Against Pirlo, Spain will have a number players capable of pestering him. Xavi Hernandez is most likely. If Spain goes striker-less from the start, Cesc Fabregas will help. Also expect David Silva and Andres Iniesta to help, with Italy having almost no threat from the fullback positions. All of Spain’s players are used to the kind of high-intensity pressing that could disrupt Italy.
At the back, the holders have two defenders who match up well with Balotelli, even if a Sergio Ramos-Mario Balotelli confrontation could be explosive. But both Ramos and partner Gerard Pique have a combination of footspeed, athleticism, and strength that will keep them from being overmatched in one-on-one situations.
The bigger worry for Spain is whether their defense can avoid the mistakes that befell Germany – the type of mistakes that were responsible for Italy’s only goal during the teams’ group stage meeting.
Even through all three of Spain’s forwards played well against Italy, Andres Iniesta was by far Spain’s most effective player. His willingness to dribble at and through defenders was Spain’s most reliable tactic, with the Barcelona star often forcing sweeper Daniele de Rossi into evasive action to snuff out movements.
Unfortunately, that tactic didn’t produce any goals in the first game. Though Iniesta started the movement that led to Spain’s equalizer, that goal came via combination play through the middle (David Silva finding Cesc Fabregas running through the left channel). It didn’t come through Iniesta’s ability to beat a man.
On Sunday, Iniesta will be going at a right side anchored by Andrea Barzagli. His injury during Italy’s first two matches caused Cesare Prandelli to go to a 3-5-2/5-3-2 formation. Since he’s been back, Italy’s gone 4-4-2 (or, 4-3-1-2) and have not allowed an open play goal.

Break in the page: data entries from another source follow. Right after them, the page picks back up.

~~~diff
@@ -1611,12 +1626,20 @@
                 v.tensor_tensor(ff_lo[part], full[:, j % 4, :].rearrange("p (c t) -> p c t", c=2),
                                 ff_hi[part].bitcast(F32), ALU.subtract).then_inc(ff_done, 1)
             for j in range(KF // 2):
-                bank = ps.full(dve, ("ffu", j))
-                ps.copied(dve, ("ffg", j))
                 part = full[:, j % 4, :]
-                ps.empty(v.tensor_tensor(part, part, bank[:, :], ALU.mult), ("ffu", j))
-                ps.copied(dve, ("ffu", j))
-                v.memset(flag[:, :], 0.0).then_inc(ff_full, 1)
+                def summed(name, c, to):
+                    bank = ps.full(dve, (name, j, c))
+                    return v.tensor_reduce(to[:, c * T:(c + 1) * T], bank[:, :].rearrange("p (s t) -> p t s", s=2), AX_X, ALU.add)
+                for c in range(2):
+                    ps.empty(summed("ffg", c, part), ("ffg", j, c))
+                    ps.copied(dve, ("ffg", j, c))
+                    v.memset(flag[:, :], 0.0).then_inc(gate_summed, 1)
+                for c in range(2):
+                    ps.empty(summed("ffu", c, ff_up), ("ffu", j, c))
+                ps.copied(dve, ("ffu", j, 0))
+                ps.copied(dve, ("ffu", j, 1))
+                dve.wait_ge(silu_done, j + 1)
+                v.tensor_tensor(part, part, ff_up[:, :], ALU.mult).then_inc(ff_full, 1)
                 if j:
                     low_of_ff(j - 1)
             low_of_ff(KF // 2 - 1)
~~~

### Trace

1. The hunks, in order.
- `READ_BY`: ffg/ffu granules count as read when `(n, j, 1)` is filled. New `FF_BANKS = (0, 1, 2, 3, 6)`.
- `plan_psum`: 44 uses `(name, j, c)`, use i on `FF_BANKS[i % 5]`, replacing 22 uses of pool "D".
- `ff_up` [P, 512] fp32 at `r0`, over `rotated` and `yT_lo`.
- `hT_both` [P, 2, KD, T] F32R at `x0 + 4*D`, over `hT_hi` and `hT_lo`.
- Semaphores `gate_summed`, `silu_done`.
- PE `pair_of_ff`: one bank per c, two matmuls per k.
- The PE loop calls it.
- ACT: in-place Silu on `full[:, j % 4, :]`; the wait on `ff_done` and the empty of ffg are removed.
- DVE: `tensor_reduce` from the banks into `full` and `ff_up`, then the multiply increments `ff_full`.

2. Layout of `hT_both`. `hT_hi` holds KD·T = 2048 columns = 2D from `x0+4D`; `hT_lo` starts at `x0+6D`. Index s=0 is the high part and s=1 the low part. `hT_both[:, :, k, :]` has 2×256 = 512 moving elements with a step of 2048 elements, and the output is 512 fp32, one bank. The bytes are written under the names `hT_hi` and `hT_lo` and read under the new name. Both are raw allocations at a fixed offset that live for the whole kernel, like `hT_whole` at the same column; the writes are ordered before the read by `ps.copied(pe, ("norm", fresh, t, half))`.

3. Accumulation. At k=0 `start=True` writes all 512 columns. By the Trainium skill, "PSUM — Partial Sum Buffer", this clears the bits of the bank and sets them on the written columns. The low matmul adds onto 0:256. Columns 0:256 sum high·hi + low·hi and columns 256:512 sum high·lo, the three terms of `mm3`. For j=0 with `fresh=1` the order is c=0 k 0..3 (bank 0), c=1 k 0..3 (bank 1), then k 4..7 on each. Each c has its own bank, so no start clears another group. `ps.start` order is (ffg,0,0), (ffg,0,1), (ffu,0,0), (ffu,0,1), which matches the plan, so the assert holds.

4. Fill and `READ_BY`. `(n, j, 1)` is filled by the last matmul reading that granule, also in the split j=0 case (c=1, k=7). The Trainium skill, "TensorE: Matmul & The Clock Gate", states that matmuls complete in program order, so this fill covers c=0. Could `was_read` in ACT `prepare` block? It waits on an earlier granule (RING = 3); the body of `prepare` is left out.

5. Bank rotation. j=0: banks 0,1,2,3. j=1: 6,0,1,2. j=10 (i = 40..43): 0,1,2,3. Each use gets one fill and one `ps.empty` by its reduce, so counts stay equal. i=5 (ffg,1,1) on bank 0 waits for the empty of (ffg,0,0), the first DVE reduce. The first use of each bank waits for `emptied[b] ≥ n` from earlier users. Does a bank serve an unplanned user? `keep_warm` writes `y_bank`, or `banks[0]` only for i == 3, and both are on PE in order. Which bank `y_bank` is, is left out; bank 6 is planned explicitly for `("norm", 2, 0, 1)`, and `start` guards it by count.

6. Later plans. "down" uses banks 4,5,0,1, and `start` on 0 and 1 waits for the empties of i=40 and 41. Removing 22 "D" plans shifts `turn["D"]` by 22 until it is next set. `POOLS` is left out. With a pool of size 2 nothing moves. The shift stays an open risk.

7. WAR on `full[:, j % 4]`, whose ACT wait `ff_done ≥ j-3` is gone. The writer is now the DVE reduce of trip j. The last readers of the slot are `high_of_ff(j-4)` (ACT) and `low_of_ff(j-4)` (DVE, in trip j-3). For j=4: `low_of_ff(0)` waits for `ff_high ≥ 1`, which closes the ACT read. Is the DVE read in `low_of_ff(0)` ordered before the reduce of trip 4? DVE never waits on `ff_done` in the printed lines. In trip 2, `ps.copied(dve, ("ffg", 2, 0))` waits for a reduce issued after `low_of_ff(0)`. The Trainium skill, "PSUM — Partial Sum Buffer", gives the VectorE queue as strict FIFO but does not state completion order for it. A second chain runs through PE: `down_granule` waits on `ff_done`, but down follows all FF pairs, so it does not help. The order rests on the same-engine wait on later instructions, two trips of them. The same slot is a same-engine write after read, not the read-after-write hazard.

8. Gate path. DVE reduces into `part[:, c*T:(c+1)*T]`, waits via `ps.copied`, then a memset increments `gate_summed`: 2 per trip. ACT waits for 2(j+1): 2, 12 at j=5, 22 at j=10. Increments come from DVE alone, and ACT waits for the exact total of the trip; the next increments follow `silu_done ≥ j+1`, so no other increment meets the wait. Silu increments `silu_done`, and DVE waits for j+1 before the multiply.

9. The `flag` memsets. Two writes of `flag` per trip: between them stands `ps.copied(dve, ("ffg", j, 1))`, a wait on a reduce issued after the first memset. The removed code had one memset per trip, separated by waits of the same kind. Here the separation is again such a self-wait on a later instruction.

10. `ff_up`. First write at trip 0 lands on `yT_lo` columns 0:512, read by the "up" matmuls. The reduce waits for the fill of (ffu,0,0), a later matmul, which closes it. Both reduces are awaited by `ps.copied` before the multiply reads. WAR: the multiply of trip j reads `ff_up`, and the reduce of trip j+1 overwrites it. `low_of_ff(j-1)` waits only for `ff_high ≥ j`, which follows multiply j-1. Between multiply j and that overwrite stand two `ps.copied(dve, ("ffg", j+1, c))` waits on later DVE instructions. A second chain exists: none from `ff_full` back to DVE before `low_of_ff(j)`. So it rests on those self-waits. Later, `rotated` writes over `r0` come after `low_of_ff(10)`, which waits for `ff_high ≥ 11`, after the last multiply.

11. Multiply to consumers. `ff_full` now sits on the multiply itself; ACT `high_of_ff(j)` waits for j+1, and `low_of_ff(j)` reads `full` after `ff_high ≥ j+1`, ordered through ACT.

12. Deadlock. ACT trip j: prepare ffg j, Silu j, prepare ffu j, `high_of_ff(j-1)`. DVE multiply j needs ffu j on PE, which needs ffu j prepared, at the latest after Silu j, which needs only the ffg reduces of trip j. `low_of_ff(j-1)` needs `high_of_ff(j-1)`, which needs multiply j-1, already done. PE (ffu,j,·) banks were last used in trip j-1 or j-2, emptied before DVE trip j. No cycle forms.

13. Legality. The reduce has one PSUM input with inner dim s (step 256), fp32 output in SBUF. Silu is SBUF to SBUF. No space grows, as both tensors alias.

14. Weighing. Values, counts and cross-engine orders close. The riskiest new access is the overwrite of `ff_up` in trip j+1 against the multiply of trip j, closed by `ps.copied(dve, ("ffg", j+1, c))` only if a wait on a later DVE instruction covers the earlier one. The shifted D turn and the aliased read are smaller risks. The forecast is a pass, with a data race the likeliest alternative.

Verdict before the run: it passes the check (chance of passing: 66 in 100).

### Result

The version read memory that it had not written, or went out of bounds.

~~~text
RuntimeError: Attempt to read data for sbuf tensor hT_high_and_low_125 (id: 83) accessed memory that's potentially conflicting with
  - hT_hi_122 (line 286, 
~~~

Iniesta may be one of the best players in the world, but Italy’s performance since Barzagli’s return serves as a cautionary note. If Spain’s relying on Iniesta to break down Italy’s right side, the tactic’s unlikely to be more successful than it was three weeks ago.
4. No more patience
Last round, we noted many of Spain’s opening goals during their string of knockout round victories have come in the second half. Although they didn’t break through against Portugal, Spain certainly looked better at minute 120 than minute one, hinting Spain’s still capable of winning an attritional battle.
Italy doesn’t seem likely wilt by attrition. Though Cesare Prandelli has Italy playing with the ball more, they remain very comfortable ceding control of the game and waiting for their opponents to make mistakes in attack. That’s how they got their two goals against Germany.
That leaves Spain in the uncomfortable position of needing to increase pressure on Italy while maintaining more than a mere safety net at the back . You would think, given Germany’s problems breaking down Italy, one of those two things would have to give. Spain would either have to be more aggressive – more readily push the likes of Jordi Alba and Xabi Alonso higher into the attacking third – and push for a goal, or they could prioritize their shape at the back and perhaps end up waiting for an Italian mistake.
That paradoxical tension will define Sunday’s match. The more aggressive Spain are, the more they play into Italy’s hands. But if they aren’t aggressive enough, they risk Italy taking the game from them, as the Italians almost did in group play.
In that way, this will be the most difficult of Spain’s three major finals since 2008. Both Germany (`08) and the Netherlands (`10) were there for the taking. The Spanish could control the game without worrying about how that fed into their opponents’ attack. On Sunday, unless they’re careful (or happen to score early), the qualities that make Spain so dominant could become their undoing.